Merged comparison table. A pricing table with rowspan or colspan cannot be represented exactly as a pipe table. Preserve affected tables as HTML when structure matters, flatten them to text rows for editorial review, or force a pipe table only when manual cleanup is acceptable.

Email template cleanup. Email HTML often mixes visible copy with style blocks, template tags, tracking scripts, and layout tables. Keep script and style removal enabled for content migration.
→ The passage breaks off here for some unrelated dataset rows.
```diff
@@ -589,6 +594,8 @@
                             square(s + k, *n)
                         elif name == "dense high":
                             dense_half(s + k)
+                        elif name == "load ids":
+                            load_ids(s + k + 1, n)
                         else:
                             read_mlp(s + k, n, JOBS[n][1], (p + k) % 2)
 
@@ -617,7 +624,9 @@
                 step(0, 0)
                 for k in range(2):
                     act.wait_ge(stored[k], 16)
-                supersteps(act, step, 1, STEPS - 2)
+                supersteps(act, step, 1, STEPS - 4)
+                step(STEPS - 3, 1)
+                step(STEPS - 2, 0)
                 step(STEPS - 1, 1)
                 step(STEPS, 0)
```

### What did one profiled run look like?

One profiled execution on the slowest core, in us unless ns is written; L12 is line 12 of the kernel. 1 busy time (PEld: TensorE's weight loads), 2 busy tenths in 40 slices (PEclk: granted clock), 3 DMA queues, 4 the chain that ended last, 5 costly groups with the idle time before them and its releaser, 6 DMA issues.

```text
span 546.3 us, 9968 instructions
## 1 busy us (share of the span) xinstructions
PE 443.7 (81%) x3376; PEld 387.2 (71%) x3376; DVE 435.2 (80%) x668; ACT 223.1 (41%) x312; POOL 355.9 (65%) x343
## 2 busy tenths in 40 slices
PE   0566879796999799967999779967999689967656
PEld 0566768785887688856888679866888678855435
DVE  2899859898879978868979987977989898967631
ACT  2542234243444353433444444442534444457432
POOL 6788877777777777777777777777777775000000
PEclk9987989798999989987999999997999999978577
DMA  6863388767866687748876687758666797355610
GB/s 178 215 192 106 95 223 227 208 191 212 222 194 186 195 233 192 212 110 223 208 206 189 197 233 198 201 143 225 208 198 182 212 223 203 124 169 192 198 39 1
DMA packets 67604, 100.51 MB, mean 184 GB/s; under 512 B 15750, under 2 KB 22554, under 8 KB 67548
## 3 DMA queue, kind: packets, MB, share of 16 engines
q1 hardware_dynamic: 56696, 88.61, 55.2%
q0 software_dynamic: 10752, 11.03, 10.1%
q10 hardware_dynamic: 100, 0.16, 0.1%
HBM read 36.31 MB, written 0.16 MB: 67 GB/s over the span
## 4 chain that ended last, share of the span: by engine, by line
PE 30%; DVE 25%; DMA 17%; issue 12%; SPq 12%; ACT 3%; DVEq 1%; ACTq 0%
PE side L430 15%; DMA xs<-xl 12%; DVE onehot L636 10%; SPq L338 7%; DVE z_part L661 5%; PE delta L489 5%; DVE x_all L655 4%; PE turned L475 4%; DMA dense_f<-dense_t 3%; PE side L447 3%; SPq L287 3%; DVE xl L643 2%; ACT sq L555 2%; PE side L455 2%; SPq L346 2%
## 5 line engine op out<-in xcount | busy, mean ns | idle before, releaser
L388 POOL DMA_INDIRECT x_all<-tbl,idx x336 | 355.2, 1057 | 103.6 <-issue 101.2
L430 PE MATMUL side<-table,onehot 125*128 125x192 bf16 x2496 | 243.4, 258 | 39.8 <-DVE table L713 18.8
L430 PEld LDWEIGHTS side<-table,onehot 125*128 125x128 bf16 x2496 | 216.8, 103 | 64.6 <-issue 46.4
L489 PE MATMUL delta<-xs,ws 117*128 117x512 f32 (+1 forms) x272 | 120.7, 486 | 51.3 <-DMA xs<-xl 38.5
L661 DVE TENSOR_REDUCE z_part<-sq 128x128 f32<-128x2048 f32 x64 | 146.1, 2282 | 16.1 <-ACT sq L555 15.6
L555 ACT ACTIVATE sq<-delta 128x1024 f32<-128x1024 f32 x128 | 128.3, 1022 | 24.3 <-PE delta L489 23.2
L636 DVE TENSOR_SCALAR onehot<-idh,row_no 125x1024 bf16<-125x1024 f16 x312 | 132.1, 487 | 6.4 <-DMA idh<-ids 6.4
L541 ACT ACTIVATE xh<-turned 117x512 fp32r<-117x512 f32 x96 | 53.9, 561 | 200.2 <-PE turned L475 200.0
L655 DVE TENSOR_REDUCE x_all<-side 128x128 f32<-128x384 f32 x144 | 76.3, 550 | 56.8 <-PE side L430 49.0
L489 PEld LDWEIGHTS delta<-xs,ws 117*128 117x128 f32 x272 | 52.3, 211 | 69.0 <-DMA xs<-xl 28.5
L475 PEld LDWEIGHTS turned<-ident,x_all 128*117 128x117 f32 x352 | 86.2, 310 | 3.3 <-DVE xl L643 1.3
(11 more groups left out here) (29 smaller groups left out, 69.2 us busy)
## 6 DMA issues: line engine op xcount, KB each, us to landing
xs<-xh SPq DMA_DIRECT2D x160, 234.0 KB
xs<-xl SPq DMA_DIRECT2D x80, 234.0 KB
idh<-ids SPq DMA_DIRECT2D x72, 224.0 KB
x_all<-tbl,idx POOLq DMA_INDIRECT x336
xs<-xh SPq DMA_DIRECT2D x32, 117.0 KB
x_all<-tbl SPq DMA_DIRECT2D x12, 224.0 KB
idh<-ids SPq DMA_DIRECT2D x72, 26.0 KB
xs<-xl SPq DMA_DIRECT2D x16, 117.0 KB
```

If you intentionally include that text for an archive, keep the result out of a publishing workflow until it has been reviewed.

FAQ:

Does pasted HTML leave the browser?

The conversion runs in the browser after the page loads, and supported files are read locally. Downloads, copied text, screenshots, and shared page state can still expose private content, so handle sensitive source carefully.

Which Markdown profile should I use?

Use GitHub-friendly Markdown for GFM tables, task lists, strikethrough, and fenced code. Use CommonMark core when the destination favors strict portability. Use Plain readable Markdown when the output is mainly an audit copy or migration note.

Why are some tables preserved as HTML?

Pipe tables work for simple row and column grids. They cannot fully describe merged cells, captions, alignment nuance, or layout-only tables. Preserving the HTML can be more faithful than forcing a simplified pipe table.

Why did link or image syntax turn into plain text?

Plain readable mode keeps labels and URLs as text instead of Markdown references. That is useful for review copies, but it is not the right choice when clickable Markdown output is required.

Can the Markdown be published immediately?

Preview it in the destination first. Check headings, links, images, tables, code fences, task lists, line breaks, and warnings because Markdown support varies across renderers.